最終還是答應了下來,畢竟治安隊長這個職務确實是挂在自己的身上,福利待遇什麽的都享受了,總得有點責任心,免得被周爲民這個家夥作爲把柄。
“那行,咱們就這樣定下來。”
“回頭啥時候送貨的人從咱們這兒過,我提前通知你。”周爲民不給周青反悔的機會,說話的功夫轉身就溜了。
一直到了沒人的地方,這才面色陰沉的小聲念叨,“跟我得瑟啥呀,舞刀弄槍的……”
“這一次的任務你還不是乖乖的接了,九死一生可有你瞧的!”
周青突然打了個大大的噴嚏,伸手揉着鼻子罵道,“哪個王八蛋背後說我呢?”
“周青同志,你罵誰呢?”徐鳳英走了過來,表情怪異。
周青笑笑,“沒罵誰呀,咱們現在能出發了嗎?”
徐鳳英伸手扶住肩膀上的步槍,“走。

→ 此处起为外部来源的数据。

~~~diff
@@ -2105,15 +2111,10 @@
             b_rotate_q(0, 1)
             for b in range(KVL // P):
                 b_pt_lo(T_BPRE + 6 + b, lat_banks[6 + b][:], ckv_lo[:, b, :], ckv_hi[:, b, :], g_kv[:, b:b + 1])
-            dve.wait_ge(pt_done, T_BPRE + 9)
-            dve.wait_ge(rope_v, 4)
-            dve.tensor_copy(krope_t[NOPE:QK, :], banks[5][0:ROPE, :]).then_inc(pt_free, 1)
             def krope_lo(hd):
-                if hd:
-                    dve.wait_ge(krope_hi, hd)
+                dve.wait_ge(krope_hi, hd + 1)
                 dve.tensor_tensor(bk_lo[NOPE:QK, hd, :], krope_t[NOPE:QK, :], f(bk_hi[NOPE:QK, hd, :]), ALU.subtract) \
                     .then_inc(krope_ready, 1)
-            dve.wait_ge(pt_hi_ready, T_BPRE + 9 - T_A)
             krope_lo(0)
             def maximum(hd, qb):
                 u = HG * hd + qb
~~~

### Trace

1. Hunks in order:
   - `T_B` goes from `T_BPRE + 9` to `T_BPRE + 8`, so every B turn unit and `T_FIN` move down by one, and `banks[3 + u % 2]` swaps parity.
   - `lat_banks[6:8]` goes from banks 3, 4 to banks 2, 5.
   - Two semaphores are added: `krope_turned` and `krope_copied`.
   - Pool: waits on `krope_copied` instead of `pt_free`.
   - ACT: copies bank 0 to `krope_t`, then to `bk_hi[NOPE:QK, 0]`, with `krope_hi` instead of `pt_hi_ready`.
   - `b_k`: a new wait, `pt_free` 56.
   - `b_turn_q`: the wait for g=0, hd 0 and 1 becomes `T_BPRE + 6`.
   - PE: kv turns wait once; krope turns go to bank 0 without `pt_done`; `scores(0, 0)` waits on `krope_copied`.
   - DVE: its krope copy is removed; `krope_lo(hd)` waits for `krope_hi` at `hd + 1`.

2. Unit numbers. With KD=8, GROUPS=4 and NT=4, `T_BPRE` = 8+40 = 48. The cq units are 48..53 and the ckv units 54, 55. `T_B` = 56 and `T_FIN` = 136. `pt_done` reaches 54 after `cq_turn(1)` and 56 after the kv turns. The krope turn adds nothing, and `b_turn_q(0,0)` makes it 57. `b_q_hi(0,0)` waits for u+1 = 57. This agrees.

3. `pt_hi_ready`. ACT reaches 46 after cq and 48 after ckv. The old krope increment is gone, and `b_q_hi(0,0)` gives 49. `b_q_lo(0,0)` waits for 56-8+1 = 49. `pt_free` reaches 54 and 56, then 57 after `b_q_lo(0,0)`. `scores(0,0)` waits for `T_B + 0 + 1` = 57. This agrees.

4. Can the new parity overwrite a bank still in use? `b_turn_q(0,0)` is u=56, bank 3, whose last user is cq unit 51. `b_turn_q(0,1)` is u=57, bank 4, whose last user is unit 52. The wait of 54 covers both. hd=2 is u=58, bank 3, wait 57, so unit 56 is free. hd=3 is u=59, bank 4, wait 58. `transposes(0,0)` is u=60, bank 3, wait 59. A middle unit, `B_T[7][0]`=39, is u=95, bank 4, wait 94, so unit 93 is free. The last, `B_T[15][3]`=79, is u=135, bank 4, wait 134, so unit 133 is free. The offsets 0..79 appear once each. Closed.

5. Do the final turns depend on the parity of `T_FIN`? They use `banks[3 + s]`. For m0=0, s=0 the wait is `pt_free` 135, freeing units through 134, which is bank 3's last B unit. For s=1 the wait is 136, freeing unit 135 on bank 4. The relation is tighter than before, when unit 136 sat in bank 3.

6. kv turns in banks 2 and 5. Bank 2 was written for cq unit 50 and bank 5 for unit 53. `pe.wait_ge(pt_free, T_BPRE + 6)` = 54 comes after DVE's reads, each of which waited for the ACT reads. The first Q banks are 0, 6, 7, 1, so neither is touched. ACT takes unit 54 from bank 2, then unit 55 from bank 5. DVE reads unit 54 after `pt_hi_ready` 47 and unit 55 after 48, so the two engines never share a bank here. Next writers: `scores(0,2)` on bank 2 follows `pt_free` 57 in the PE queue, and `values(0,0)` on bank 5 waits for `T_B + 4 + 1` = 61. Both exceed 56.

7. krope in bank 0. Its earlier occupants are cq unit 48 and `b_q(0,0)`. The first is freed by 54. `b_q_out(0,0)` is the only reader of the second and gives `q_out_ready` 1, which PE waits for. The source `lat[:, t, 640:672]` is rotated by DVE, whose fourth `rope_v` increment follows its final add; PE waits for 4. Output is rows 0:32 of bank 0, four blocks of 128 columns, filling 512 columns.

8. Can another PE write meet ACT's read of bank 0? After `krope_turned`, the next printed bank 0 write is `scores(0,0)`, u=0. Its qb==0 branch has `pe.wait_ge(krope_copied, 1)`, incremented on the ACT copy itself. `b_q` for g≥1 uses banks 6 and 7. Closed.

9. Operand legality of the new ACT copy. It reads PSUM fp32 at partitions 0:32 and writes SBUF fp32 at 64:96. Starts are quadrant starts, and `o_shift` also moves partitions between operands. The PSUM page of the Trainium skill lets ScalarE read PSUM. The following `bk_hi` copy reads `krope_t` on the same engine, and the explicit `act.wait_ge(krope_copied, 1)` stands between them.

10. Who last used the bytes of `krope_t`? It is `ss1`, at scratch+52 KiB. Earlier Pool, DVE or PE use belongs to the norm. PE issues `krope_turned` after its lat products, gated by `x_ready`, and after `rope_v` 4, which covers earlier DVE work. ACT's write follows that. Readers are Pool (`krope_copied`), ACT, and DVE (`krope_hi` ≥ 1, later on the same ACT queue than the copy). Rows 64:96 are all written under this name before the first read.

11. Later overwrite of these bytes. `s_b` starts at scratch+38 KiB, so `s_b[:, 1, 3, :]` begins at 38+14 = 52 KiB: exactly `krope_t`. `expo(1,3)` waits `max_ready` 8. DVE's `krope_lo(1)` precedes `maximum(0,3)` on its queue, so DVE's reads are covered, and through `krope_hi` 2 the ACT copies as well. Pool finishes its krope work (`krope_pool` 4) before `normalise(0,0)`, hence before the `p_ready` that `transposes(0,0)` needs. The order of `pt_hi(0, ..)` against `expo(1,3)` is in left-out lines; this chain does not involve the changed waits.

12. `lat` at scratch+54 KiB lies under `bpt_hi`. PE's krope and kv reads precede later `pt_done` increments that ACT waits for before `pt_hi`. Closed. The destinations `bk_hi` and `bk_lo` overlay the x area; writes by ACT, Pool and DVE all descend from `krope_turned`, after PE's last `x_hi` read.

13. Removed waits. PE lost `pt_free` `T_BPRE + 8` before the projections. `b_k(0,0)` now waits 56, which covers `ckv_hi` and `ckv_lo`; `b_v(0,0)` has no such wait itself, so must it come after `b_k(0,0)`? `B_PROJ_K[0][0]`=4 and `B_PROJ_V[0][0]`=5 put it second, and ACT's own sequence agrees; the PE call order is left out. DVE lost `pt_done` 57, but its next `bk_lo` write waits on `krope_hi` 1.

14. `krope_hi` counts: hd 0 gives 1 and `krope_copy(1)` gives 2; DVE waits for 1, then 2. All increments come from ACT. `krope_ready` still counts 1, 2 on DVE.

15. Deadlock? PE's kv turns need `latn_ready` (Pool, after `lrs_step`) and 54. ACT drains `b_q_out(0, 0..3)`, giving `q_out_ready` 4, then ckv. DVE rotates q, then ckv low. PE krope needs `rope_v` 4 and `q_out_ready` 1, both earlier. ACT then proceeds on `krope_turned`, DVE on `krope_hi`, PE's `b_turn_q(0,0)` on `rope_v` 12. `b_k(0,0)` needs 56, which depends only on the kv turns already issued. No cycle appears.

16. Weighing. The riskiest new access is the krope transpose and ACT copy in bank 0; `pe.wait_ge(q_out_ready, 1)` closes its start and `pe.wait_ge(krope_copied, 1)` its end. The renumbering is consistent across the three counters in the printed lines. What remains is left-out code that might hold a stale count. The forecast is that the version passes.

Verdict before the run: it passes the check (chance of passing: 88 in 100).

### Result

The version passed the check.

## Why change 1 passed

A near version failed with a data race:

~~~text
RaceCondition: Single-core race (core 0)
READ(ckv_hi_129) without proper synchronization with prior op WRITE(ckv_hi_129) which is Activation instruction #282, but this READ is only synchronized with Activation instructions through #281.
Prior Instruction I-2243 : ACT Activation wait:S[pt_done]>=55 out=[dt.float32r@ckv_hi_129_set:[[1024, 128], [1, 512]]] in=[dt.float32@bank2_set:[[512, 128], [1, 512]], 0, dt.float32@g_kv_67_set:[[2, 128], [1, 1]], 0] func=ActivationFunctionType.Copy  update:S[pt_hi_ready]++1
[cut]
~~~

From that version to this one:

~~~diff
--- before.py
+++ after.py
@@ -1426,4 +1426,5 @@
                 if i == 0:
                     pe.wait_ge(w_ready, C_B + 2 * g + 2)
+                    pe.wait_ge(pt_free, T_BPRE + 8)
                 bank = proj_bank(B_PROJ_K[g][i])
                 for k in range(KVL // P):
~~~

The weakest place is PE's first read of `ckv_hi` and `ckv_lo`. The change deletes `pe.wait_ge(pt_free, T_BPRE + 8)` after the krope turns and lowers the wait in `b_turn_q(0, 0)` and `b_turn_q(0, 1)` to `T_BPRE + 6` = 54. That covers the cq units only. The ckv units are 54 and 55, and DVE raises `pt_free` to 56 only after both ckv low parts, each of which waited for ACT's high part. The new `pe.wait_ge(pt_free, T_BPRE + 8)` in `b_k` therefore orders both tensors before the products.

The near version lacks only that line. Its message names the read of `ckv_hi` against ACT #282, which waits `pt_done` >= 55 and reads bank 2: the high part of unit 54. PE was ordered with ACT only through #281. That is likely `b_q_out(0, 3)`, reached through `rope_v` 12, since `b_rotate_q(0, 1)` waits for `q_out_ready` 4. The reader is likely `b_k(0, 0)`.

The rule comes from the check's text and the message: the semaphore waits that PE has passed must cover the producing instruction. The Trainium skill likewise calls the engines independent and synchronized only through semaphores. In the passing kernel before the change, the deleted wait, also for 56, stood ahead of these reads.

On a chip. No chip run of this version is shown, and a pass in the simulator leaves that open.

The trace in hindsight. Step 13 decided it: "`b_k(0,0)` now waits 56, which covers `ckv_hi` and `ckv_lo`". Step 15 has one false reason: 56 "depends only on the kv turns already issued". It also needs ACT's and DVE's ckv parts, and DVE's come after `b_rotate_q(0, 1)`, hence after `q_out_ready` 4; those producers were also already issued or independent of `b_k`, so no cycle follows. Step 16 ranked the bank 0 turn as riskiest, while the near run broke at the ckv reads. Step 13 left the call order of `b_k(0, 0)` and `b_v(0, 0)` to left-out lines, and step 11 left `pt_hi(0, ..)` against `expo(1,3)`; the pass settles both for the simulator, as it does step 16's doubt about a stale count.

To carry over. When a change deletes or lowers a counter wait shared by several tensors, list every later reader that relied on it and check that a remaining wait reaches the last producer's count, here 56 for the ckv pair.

”
兩個人直奔野驢溝附近。
不過卻并沒有進林子也沒有下到溝裏的,而是在野驢溝的另外一端進了村。
這裏已經是前進公社的管轄範圍了。
再往前邊走就是一片茂密的林子,出事的林場就是那裏。
剛到村子口,兩個人就被攔住了。
荷槍實彈的兩個民兵手裏頭端着槍,一副嚴肅的模樣。
“你倆幹啥呢,來這裏有什麽事兒?”其中一個大高個兇巴巴的詢問起來。
“有毛病啊,來這裏當然是找人有事兒,難不成是來吃飯的?”周青受不了對方那個态度,直接就怼了一句。
“小子,欠揍是不是啊?”高個男人直接拉動槍栓,神色變得越發兇狠。